# Task to complete:
Reproduce exactly the final portion of the data: every line from the one containing "13. The pool" through the last line, inclusive.

Dataset excerpts:
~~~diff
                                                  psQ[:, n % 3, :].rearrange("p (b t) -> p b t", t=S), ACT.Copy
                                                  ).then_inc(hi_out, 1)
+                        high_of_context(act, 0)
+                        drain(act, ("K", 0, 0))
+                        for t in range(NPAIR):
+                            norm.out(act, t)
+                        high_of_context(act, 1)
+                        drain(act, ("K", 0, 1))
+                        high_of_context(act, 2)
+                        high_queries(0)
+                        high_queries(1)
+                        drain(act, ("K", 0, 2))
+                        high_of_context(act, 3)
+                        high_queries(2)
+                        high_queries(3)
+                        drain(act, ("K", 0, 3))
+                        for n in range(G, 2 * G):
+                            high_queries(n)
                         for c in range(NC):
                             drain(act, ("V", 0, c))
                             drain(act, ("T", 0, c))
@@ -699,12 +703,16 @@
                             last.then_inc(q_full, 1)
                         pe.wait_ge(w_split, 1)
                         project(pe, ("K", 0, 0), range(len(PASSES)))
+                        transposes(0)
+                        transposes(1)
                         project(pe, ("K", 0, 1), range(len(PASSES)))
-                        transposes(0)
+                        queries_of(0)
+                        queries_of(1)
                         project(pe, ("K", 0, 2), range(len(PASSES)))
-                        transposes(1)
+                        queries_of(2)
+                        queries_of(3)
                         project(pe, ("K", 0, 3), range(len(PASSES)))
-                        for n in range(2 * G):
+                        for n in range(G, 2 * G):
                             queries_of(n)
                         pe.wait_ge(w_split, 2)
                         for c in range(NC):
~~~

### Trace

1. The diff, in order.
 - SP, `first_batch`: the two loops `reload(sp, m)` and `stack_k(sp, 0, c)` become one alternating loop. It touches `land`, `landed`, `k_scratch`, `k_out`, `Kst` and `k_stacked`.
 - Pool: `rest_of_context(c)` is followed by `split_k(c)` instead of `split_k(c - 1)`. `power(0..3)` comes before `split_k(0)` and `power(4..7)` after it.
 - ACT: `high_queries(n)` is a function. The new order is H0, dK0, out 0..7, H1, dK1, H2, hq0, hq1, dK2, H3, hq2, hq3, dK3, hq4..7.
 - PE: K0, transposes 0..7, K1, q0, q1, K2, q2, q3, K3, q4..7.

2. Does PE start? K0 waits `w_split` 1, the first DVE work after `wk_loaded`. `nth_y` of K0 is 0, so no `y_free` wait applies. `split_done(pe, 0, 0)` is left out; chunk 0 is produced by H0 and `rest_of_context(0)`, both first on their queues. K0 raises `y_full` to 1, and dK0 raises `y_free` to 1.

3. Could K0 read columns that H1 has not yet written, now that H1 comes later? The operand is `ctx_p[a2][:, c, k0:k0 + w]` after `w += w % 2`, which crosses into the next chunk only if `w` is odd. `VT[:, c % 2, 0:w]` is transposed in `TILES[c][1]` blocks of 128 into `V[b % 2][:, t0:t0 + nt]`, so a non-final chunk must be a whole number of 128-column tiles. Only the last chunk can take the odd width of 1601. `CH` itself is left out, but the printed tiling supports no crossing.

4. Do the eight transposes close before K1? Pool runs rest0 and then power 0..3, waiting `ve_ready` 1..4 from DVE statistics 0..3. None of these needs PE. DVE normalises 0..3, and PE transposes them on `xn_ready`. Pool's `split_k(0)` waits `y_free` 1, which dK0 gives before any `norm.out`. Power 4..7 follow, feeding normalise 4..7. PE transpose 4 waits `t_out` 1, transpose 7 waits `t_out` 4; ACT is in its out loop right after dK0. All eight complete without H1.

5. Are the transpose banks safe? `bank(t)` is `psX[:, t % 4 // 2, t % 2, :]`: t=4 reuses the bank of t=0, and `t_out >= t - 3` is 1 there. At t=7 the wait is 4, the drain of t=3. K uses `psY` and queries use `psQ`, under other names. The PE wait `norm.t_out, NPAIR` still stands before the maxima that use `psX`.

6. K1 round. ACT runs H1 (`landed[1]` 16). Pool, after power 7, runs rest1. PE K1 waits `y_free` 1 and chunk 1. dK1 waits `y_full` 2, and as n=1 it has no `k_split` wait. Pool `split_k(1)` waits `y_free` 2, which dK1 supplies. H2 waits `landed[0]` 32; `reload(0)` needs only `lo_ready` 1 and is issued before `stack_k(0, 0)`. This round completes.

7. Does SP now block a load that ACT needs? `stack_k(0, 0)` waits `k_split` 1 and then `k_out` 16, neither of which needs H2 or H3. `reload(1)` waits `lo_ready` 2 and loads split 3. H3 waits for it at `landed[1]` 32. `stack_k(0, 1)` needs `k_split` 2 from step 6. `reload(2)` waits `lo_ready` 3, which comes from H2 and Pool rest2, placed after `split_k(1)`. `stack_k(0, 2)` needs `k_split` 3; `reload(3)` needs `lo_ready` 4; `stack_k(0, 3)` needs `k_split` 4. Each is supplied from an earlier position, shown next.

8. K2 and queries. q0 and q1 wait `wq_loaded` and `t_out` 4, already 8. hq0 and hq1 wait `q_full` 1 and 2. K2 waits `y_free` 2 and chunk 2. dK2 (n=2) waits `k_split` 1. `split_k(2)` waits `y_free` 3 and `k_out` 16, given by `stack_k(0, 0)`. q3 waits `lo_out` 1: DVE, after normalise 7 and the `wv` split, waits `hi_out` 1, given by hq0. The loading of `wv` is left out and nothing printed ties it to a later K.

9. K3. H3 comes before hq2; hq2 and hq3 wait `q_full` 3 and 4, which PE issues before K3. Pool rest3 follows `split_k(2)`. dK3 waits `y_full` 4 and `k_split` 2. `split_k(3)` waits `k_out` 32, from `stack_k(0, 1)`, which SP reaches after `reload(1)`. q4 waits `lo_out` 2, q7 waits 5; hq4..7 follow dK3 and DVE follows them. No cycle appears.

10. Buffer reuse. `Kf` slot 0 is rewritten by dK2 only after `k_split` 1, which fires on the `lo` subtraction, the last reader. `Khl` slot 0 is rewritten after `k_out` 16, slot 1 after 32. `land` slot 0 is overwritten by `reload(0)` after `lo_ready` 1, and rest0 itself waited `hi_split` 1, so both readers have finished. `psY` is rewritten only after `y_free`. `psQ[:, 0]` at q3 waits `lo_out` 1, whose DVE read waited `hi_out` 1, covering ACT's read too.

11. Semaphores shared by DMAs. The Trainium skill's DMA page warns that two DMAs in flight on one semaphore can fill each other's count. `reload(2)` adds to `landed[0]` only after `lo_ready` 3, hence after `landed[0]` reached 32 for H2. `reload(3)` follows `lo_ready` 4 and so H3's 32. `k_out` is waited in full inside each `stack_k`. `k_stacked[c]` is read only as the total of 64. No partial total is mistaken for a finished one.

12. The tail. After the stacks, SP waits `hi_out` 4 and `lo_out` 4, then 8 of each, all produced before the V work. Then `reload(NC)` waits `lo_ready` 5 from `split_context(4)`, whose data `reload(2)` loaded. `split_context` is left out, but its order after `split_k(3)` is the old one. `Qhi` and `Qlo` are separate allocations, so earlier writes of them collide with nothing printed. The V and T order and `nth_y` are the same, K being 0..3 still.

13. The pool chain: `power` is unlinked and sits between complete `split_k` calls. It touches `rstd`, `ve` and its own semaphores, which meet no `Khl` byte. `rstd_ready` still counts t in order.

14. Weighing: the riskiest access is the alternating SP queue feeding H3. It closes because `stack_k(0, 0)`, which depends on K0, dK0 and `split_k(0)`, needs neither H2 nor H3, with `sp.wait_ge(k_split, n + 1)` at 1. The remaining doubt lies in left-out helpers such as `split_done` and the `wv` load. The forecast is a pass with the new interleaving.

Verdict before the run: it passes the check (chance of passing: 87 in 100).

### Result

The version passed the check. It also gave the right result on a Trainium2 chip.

# Written response:
13. The pool chain: `power` is unlinked and sits between complete `split_k` calls. It touches `rstd`, `ve` and its own semaphores, which meet no `Khl` byte. `rstd_ready` still counts t in order.

14. Weighing: the riskiest access is the alternating SP queue feeding H3. It closes because `stack_k(0, 0)`, which depends on K0, dK0 and `split_k(0)`, needs neither H2 nor H3, with `sp.wait_ge(k_split, n + 1)` at 1. The remaining doubt lies in left-out helpers such as `split_done` and the `wv` load. The forecast is a pass with the new interleaving.

Verdict before the run: it passes the check (chance of passing: 87 in 100).

### Result

The version passed the check. It also gave the right result on a Trainium2 chip.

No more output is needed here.